Po wyeliminowaniu Simony Halep, Dominika Cibulkova (WTA 31) poszła za ciosem. W walce o ćwierćfinał imprezy w Wuhanie Słowaczka wygrała 6:3, 7:6(3) z Daria Kasatkina (WTA 13). W pierwszym secie Rosjanka z 0:3 wyrównała na 3:3, ale w końcówce miała niewiele do powiedzenia. W drugiej partii było aż 10 przełamań. Cibulkova wróciła z 1:3 i dwa razy serwowała po zwycięstwo, przy 5:4 i 6:5. W 12. gemie zmarnowała dwie piłki meczowe, a w tie breaku kolejne dwie, ale za piątą przypieczętowała awans forhendem po linii.
W trwającym godzinę i 43 minuty meczu Słowaczka sześć razy oddała podanie, a sama wykorzystała siedem z 19 break pointów. Cibulkova zdobyła o 10 punktów więcej od Kasatkiny (76-66). Było to drugie spotkanie tych tenisistek. W 2016 roku w Petersburgu zwyciężyła Rosjanka.
Kasatkina w Wuhanie wystąpiła po raz trzeci. W dwóch poprzednich sezonach również dotarła do III rundy. W zeszłym roku po drodze odprawiła Simonę Halep. Dla Cibulkovej to piąty start w imprezie i po raz drugi zameldowała się w ćwierćfinale. W 2016 roku dopiero w finale Słowaczka uległa Petrze Kvitovej.
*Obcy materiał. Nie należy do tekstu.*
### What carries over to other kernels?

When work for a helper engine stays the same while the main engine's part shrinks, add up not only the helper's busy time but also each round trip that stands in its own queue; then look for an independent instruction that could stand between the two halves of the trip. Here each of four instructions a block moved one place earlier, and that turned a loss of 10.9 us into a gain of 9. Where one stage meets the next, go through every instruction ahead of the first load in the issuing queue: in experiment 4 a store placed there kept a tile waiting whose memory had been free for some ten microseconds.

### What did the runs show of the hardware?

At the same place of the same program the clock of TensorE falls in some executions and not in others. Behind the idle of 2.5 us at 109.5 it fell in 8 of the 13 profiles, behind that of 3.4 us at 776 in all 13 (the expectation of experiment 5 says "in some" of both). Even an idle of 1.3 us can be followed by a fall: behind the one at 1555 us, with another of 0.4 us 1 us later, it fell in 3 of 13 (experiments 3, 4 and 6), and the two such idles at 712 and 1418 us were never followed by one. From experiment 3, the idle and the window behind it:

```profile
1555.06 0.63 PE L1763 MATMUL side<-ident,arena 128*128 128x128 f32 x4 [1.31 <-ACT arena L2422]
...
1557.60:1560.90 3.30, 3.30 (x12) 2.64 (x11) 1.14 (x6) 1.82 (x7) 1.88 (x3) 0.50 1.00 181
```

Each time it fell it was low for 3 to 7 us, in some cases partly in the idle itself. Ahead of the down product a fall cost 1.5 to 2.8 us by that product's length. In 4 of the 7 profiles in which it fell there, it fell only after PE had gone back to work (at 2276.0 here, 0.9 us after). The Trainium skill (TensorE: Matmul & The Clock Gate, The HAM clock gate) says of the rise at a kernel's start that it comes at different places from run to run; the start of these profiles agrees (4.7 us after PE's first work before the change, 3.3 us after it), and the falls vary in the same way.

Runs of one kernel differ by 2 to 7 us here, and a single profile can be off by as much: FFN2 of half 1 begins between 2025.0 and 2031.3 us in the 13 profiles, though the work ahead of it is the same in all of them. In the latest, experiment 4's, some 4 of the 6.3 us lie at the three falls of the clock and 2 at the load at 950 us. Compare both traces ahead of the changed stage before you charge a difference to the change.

Kolejną rywalką Cibulkovej będzie Aryna Sabalenka (WTA 20), która pokonała 6:3, 6:3 Sofię Kenin (WTA 62). W ciągu 74 minut Amerykanka popełniła dziewięć podwójnych błędów. Białorusinka zaserwowała sześć asów i zdobyła 34 z 44 punktów przy swoim pierwszym podaniu. Wykorzystała trzy z ośmiu break pointów. W poprzedniej rundzie tenisistka z Mińska odprawiła Elinę Switolinę i odniosła już siódme w tym roku zwycięstwo nad tenisistką z Top 10 rankingu. Kenin wcześniej wyeliminowała Julię Görges i to jej druga wygrana z rywalką z czołowej "10".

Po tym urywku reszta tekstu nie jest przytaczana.